Meski belum dapat dipastikan, kapan pertama kali pertama circumcision dilakukan, namun tindakan ini secara sporadic dilakukan di seluruh dunia. “Makanya sirkumsisi atau yang dikenal masyarakat Indonesia dengan istilah sunat atau khitan, dikatakan sebagai budaya yang mendunia,” jelas dr. Moh Adjie Pratignyo, SpB dalam Munas Asosiasi Dokter Khitan Indonesia (ASDOKI), 5-6 Mei 2018.

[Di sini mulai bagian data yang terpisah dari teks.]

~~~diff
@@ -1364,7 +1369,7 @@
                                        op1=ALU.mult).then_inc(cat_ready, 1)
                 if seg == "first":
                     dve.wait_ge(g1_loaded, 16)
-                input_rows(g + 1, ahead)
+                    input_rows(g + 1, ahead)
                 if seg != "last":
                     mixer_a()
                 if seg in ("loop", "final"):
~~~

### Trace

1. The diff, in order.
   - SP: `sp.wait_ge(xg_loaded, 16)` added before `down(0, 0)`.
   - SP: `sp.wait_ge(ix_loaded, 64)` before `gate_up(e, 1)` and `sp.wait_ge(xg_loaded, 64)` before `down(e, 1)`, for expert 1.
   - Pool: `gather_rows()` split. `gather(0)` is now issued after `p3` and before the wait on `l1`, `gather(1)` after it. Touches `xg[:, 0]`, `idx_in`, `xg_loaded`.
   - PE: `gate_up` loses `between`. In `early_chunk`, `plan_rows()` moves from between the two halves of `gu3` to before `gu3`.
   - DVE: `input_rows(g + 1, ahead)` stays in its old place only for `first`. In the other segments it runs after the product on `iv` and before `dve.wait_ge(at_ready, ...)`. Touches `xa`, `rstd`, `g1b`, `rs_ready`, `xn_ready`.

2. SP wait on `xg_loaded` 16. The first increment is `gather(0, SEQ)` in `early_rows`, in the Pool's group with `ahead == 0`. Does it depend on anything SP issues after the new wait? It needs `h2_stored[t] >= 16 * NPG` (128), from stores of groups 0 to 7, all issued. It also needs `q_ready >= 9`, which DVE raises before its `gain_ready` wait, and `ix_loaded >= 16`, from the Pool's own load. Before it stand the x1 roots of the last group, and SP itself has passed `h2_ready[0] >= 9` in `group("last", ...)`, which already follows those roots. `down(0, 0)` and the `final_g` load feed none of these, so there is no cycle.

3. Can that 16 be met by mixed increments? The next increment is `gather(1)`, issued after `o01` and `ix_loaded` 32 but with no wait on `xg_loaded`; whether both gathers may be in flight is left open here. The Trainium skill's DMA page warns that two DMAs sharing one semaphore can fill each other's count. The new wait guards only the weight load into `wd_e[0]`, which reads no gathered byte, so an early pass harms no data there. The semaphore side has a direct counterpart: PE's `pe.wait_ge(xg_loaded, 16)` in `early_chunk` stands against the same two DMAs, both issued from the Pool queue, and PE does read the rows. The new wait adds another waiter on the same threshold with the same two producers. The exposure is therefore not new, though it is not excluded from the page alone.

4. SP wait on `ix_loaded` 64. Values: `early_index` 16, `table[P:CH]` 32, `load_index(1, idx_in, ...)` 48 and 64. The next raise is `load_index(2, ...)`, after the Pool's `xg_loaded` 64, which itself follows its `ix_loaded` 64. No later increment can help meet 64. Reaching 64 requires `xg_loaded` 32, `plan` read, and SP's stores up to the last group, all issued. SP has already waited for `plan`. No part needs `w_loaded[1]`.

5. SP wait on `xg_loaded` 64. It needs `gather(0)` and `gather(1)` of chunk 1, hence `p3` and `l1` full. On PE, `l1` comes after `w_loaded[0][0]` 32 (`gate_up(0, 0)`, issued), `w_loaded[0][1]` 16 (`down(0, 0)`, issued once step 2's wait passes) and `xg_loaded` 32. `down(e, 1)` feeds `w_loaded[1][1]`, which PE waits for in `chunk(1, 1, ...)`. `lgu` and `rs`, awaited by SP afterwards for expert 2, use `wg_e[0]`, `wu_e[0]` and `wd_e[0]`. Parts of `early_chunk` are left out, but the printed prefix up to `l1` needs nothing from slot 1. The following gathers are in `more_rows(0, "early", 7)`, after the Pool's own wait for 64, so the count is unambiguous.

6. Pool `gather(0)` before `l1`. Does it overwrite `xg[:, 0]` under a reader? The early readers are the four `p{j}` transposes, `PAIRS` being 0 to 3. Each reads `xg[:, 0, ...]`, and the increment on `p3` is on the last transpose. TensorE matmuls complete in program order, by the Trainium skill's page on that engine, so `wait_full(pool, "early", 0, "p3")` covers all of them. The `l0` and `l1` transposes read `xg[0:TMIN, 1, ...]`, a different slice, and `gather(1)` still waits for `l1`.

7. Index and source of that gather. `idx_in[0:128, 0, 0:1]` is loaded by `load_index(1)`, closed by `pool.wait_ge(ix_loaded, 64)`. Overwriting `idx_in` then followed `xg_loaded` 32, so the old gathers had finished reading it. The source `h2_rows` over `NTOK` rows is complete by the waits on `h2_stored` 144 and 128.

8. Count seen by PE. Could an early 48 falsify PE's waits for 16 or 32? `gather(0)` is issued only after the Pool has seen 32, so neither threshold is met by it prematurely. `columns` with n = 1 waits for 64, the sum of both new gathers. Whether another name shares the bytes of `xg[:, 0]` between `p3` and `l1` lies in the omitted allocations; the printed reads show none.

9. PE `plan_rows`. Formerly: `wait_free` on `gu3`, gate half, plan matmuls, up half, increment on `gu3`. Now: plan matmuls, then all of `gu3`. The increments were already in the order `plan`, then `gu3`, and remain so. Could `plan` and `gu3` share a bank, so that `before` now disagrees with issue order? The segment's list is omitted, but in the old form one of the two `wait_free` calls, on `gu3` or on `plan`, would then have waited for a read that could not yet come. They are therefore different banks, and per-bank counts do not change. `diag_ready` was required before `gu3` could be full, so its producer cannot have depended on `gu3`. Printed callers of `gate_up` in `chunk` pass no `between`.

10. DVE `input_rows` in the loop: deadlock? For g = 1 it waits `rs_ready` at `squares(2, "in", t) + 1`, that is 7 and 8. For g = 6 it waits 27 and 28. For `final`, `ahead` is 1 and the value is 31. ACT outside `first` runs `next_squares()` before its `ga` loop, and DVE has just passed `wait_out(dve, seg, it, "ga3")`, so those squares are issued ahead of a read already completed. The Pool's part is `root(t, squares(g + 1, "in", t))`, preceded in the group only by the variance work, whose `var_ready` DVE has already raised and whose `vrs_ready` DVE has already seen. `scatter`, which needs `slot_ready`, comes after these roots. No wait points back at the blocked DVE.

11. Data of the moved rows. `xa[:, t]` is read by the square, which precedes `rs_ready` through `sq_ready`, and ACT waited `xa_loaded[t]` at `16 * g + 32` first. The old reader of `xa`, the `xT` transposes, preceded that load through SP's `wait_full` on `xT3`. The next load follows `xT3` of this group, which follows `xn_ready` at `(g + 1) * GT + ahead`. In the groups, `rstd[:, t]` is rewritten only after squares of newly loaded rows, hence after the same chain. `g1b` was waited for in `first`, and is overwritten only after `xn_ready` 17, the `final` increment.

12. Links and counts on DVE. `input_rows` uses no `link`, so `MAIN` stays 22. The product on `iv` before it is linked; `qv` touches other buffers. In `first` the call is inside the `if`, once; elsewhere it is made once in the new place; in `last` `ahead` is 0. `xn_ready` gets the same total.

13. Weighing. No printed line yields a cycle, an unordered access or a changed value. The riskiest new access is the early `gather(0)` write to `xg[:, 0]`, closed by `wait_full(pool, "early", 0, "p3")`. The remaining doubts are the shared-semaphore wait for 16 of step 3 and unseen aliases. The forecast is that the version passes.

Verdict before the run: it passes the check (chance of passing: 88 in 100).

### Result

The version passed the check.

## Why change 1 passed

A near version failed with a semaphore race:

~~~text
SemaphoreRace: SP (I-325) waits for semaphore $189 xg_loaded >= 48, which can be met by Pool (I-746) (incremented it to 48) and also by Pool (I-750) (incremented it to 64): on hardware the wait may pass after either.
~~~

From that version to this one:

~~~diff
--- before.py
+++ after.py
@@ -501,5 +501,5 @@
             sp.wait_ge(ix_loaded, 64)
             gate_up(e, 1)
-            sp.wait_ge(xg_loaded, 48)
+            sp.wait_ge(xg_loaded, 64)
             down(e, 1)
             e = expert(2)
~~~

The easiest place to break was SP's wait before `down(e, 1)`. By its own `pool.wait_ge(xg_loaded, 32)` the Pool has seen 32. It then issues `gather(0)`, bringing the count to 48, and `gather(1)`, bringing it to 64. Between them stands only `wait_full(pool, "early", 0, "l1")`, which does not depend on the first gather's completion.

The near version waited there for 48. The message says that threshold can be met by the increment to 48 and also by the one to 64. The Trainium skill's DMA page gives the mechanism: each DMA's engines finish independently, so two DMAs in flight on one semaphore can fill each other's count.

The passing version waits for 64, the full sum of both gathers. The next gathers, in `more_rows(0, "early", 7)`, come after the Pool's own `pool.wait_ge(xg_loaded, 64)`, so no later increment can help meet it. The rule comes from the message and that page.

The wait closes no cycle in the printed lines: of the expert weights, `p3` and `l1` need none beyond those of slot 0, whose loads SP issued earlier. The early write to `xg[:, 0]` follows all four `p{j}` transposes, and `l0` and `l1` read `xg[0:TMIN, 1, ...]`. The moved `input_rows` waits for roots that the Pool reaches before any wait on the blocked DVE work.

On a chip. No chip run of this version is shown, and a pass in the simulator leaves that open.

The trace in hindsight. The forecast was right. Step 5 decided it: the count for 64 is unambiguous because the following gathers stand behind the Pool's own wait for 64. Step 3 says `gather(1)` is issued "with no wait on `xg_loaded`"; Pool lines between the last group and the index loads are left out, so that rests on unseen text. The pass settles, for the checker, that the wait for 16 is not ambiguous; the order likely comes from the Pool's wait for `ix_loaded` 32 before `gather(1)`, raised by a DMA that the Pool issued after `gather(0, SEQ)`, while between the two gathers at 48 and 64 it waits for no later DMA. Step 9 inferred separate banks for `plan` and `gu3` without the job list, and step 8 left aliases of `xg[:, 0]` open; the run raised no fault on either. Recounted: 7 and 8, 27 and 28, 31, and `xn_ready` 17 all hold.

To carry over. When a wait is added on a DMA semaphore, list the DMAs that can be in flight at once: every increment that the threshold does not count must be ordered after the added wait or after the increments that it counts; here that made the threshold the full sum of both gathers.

Dalam riwayat, di Mesir jaman dahulu jika terjadi perang pada tahanan yang kalah maka dilakukan sirkumsisi, demikian halnya dilakukan pada budak-budak saat itu, sebagai sebuah tanda. Di Eropa di jaman pertengahan, sunat dilakukan pada anak laki-laki yang menginjak masa dewasa (baligh). Sekaligus menjadi tanda bahwa anak laki-laki tersebut sudah mampu bereproduksi.
Baru kemudian, Sir Frederick Treves melakukan tindakan sirkumsisi sesuai dengan prosedur sunat sekarang ini. “Ini yang kemudian dilakukan sampai sekarang oleh tenaga medis dunia termasuk Indonesia,” jelas dr. Adjie.
Long Skin Short Mucosa
Sirkumssi secara keseluruhan dapat dilakukan atas tujuan Agama, Budaya dan Medis. Sebagai professional, dokter harus tahu mengenai anatomi, dan juga alat sirkumsisi yang digunakan, baik electric cauter atau teknologi sirkumsisi modern seperti klem yang digunakan.
Tujuan utama sirkumsisi adalah membuang mukosa sebanyak mungkin untuk mencegah berbagai kondisi penyakit. Tindakan ini harus dilakukan secara aman, dengan komplikasi minimal. Sebagai contoh trauma glans seharunya sudah tidak terjadi di era sirkumsisi modern menggunakan klem.
Lebih lanjut, dr. Adjie mengatakan tindakan sirkumsisi paling baik dilakukan pada bayi. Dengan berbagai keunggulan tidak perlu jahitan, penyembuhan lebih cepat, minimal perdarahan, dan dapat mencegah penyakit terkait kelamin, serta tidak menimbulkan trauma pada anak.